I batteri della bocca potrebbero avere un ruolo nel cancro pancreatico: molti batteri del cavo orale sono stati infatti rinvenuti in campioni di cisti pancreatiche rivelatesi maligne


Tumore pancreas più cattivo se contiene batteri della bocca © iStock

Sanihelp.it - Riportata sulla rivista scientifica Gut, la scoperta potrebbe aprire nuove vie per la diagnosi precoce e per la cura del tumore, uno dei più letali proprio perché spesso diagnosticato tardivamente. Lo studio è stato condotto da ricercatori dell'Istituto Karolinska di Stoccolma, che hanno analizzato campioni di fluido pancreatico da 105 pazienti con cisti ovariche. Queste cisti non sempre sono di natura maligna, ma per saperlo con certezza bisogna asportarle chirurgicamente. Gli scienziati hanno rilevato presenza di DNA di batteri del cavo orale nei fluidi pancreatici dei pazienti con tumore maligno.

«Siamo stati sorpresi di trovare batteri della bocca nel pancreas, ma non è qualcosa di totalmente inatteso»- ha spiegato l'autrice del lavoro, Margaret Sällberg Chen- «in un precedente studio di dimensioni minori un eccesso di questi batteri del cavo orale è stato riscontrato nella saliva dei pazienti con cancro del pancreas». 

Se altri studi confermassero che i batteri influenzano i processi patologici che portano al tumore, questo potrebbe portare a nuove strategie terapeutiche usando agenti antibatterici

«Questo studio - sottolinea in un commento all'ANSA Cristiano Tomasi dell'Università di Göteborg in Svezia - ribadisce l'importanza di capire meglio l'interazione tra il microbioma e le patologie in generale. Bisogna ricordare, in ogni caso, che quelli che chiamiamo batteri della bocca, in realtà sono presenti in tutto il tratto gastrointestinale, solo che i rapporti di frequenza tra le specie sono diversi a seconda della localizzazione. 

Non dimentichiamo poi che, ad esempio in soggetti che soffrono di malattia parodontale in fase attiva, anche il semplice spazzolamento porta a una batteriemia (presenza di batteri nel sangue) transitoria. 

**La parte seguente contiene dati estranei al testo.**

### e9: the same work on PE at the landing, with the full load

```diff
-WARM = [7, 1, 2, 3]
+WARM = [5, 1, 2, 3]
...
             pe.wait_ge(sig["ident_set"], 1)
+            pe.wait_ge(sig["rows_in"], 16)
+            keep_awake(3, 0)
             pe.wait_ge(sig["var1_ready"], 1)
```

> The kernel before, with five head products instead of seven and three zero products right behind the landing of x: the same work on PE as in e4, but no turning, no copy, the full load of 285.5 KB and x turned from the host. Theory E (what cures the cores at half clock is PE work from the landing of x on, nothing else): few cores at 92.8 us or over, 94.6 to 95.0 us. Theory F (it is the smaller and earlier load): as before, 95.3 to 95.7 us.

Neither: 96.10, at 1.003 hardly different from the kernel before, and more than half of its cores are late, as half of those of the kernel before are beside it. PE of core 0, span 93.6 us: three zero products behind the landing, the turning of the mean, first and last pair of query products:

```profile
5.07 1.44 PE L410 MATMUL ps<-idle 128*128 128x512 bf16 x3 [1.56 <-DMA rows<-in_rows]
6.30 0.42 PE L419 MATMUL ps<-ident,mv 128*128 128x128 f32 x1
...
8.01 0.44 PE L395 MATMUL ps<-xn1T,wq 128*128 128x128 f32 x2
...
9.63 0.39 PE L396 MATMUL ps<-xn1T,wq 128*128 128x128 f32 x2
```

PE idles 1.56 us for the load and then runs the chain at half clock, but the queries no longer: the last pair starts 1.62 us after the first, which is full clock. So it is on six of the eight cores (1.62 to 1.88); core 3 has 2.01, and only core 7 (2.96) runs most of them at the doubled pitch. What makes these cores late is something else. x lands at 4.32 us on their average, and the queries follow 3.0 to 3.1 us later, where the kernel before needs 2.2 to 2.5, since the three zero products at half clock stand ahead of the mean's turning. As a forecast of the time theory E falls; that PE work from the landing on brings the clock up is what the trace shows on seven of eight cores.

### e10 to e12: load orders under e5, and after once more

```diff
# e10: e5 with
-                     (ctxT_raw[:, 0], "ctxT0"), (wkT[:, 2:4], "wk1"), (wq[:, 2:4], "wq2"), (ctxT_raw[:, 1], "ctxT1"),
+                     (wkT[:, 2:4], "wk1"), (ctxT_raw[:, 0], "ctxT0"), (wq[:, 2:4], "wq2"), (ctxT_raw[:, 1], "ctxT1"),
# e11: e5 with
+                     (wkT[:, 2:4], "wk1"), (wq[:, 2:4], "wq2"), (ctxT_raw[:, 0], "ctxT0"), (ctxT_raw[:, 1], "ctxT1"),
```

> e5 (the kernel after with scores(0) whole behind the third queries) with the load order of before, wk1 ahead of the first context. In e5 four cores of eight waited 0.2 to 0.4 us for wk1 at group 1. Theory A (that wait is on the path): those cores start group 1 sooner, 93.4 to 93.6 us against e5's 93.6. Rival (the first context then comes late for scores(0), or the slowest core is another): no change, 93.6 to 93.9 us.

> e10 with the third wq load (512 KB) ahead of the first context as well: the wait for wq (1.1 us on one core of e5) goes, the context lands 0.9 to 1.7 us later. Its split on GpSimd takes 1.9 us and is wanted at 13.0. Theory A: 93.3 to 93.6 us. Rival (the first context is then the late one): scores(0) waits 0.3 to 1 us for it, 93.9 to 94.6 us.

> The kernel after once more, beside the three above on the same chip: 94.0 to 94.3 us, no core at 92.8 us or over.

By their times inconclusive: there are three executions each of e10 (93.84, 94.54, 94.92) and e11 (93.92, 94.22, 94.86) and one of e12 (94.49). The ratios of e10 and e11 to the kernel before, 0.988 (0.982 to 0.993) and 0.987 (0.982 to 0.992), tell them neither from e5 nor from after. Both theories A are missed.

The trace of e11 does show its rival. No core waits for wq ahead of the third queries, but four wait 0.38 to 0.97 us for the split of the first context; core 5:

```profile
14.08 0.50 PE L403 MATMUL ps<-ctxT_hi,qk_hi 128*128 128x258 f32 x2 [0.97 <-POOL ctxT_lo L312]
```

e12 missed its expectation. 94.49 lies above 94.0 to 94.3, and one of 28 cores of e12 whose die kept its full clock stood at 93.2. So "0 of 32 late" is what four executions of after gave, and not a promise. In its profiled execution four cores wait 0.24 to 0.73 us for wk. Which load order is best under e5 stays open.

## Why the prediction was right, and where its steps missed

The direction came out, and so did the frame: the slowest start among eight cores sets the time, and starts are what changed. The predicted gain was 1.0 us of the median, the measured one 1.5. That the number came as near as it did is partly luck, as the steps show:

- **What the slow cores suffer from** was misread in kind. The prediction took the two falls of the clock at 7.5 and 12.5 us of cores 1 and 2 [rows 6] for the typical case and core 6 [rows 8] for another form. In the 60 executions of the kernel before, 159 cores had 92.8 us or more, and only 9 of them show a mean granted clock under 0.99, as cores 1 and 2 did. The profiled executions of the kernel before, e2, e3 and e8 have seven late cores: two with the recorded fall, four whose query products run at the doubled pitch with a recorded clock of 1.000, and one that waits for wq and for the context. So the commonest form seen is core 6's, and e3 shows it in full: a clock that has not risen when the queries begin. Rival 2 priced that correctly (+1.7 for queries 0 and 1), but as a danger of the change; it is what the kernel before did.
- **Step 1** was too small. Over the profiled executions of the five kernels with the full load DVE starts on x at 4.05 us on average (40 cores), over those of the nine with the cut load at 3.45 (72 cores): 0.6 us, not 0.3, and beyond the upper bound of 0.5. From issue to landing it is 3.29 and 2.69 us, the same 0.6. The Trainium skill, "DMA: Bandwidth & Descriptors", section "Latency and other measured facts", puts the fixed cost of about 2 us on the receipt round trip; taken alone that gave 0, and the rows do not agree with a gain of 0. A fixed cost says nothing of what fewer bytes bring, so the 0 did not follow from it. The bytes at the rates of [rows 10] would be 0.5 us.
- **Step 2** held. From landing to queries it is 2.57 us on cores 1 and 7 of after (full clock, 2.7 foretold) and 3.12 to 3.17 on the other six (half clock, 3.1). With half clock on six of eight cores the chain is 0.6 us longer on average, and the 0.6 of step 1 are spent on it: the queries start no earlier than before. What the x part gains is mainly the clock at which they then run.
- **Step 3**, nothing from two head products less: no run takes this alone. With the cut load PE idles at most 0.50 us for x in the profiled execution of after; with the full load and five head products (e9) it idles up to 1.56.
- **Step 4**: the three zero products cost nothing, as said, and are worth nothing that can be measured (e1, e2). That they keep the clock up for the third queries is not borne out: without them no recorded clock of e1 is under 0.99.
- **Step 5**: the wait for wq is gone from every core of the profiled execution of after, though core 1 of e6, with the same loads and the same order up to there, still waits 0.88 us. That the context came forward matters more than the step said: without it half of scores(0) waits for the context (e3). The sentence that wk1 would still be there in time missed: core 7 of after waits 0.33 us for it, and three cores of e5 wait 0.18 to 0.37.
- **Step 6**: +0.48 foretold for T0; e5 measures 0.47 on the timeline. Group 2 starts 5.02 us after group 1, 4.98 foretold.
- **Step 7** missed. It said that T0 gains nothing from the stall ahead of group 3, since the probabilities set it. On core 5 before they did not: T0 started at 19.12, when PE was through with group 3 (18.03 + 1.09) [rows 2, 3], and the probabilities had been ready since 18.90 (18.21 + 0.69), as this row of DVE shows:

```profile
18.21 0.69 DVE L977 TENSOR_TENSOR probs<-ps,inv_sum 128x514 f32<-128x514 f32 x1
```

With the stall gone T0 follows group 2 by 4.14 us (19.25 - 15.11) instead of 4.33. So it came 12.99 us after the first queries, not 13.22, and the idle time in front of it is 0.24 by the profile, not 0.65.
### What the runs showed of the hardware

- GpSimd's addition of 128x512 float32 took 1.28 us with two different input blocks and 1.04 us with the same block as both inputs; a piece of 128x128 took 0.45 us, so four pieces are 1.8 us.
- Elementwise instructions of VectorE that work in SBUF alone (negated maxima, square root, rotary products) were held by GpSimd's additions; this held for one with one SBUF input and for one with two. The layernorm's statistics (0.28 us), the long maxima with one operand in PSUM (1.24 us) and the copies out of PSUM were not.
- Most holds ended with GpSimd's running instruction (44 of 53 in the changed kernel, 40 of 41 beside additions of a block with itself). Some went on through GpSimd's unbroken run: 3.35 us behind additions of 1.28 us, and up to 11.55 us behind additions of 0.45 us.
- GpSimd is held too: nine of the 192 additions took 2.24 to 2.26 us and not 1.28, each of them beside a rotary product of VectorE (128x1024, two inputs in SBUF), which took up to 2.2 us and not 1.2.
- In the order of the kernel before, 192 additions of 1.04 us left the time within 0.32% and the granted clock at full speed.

Le relazioni tra parodontite e malattie sistemiche sono un argomento di forte interesse e su cui molti centri di ricerca sono impegnati da anni, con risultati decisamente interessanti - continua l'esperto - l'approccio alla terapia parodontale implica considerazioni più ampie che devono tenere presente lo stato di salute generale del paziente».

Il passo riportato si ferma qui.